What you will do: After reading the entries below, copy word for word the lines from the first through the line containing "2. Sizes. NTILES", and stop there.

───── Records

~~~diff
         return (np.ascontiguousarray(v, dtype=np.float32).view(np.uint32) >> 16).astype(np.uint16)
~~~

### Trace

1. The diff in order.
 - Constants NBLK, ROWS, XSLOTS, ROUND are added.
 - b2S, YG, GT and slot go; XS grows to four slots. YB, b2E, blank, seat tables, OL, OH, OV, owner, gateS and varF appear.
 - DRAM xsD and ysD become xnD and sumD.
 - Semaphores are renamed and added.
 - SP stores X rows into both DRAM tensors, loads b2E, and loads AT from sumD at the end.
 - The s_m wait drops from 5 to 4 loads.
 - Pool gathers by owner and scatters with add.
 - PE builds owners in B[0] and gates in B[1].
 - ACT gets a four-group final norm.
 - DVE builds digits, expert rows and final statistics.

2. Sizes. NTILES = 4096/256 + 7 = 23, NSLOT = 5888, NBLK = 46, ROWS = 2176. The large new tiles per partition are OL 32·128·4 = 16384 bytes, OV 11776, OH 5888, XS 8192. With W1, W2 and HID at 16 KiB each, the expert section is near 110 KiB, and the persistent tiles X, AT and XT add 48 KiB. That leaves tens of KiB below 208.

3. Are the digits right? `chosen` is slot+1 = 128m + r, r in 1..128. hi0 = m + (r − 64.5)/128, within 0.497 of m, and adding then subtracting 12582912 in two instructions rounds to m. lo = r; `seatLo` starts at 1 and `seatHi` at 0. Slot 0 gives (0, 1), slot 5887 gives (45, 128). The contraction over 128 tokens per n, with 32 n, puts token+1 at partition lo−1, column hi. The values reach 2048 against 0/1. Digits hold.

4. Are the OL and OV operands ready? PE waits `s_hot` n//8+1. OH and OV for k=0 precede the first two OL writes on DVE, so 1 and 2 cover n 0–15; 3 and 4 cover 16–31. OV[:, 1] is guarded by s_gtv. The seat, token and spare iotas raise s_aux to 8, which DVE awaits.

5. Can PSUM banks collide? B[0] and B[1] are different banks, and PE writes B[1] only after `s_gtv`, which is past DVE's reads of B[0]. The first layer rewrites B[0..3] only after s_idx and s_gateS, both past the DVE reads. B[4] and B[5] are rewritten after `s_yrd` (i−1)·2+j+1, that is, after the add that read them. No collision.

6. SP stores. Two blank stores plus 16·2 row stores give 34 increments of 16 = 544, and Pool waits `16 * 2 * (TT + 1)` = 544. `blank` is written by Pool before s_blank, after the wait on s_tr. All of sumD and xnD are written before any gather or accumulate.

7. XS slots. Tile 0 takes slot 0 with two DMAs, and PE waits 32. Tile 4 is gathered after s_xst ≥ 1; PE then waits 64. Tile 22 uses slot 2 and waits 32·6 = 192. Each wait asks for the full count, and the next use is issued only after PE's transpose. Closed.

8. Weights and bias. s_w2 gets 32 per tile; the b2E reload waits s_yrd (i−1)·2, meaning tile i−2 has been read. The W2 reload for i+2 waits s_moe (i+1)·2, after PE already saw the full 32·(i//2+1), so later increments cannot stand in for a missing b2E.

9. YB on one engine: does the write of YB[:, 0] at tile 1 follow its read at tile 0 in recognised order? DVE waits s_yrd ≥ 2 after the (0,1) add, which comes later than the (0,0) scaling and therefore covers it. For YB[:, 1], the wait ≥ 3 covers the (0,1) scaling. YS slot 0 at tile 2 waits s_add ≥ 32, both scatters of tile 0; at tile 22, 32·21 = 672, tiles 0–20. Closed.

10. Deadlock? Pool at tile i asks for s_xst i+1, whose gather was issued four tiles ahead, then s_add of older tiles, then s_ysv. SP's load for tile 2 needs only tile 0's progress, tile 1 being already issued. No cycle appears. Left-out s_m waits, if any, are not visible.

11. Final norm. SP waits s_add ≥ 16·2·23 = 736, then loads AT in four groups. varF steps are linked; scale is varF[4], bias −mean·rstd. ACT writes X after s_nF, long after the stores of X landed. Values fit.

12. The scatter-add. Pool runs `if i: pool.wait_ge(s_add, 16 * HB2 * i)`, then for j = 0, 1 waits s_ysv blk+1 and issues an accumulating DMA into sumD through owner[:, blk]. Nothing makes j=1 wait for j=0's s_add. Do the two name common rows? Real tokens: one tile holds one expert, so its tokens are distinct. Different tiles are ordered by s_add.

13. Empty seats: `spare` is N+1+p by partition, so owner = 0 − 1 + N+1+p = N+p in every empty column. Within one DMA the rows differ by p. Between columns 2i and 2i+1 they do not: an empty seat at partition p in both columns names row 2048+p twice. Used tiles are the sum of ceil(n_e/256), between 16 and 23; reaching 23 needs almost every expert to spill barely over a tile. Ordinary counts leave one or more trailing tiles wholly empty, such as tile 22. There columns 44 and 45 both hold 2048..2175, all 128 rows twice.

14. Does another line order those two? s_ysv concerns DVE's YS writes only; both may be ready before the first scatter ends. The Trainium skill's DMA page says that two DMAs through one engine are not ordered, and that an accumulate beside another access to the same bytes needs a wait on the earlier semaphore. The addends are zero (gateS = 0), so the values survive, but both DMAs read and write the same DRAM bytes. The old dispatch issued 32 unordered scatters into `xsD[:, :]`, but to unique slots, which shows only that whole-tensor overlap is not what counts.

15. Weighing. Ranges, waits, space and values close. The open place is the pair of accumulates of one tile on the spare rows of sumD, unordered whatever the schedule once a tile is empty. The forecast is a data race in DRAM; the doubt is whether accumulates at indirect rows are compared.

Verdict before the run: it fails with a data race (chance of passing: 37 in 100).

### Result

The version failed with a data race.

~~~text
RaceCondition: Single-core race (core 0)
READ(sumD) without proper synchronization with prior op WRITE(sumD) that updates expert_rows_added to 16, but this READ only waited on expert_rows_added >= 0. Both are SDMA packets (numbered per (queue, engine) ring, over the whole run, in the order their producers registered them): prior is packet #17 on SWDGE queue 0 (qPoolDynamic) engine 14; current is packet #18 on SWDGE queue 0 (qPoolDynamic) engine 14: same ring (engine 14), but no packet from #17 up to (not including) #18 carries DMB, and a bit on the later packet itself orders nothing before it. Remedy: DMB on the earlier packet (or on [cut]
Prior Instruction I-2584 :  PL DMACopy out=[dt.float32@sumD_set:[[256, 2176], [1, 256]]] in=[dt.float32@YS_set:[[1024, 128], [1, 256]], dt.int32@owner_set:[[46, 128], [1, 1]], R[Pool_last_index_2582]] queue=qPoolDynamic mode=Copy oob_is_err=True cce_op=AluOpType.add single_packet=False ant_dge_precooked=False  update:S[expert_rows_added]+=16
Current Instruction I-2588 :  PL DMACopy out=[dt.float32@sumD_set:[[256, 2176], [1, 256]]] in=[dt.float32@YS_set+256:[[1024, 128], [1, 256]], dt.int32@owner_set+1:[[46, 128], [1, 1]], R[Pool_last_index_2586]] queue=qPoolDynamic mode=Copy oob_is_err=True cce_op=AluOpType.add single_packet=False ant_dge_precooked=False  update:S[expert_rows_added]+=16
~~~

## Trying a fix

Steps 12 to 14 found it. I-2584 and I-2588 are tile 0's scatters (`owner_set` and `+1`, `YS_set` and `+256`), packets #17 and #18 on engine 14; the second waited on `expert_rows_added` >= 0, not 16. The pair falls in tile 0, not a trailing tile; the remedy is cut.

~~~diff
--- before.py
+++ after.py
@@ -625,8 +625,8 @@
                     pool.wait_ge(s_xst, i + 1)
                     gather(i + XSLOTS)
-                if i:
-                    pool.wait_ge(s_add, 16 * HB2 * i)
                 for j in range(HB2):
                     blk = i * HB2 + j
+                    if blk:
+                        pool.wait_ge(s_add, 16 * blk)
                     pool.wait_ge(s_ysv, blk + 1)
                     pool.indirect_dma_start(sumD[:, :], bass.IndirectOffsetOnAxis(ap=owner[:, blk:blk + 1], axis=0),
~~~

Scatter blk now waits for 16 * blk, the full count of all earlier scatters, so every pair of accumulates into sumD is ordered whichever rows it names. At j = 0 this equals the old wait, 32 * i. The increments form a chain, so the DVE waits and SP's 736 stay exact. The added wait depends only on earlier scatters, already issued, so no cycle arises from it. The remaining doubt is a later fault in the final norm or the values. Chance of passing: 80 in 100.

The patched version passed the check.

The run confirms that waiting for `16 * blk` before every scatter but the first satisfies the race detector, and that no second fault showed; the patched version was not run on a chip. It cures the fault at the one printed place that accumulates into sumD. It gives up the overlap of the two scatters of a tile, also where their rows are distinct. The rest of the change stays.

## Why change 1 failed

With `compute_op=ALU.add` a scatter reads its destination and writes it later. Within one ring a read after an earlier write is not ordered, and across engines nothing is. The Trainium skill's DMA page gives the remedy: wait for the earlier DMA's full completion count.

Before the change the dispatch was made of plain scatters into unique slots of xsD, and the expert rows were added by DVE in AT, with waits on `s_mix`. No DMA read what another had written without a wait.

──────────

The answer:
~~~diff
         return (np.ascontiguousarray(v, dtype=np.float32).view(np.uint32) >> 16).astype(np.uint16)
~~~

### Trace

1. The diff in order.
 - Constants NBLK, ROWS, XSLOTS, ROUND are added.
 - b2S, YG, GT and slot go; XS grows to four slots. YB, b2E, blank, seat tables, OL, OH, OV, owner, gateS and varF appear.
 - DRAM xsD and ysD become xnD and sumD.
 - Semaphores are renamed and added.
 - SP stores X rows into both DRAM tensors, loads b2E, and loads AT from sumD at the end.
 - The s_m wait drops from 5 to 4 loads.
 - Pool gathers by owner and scatters with add.
 - PE builds owners in B[0] and gates in B[1].
 - ACT gets a four-group final norm.
 - DVE builds digits, expert rows and final statistics.

2. Sizes. NTILES = 4096/256 + 7 = 23, NSLOT = 5888, NBLK = 46, ROWS = 2176. The large new tiles per partition are OL 32·128·4 = 16384 bytes, OV 11776, OH 5888, XS 8192. With W1, W2 and HID at 16 KiB each, the expert section is near 110 KiB, and the persistent tiles X, AT and XT add 48 KiB. That leaves tens of KiB below 208.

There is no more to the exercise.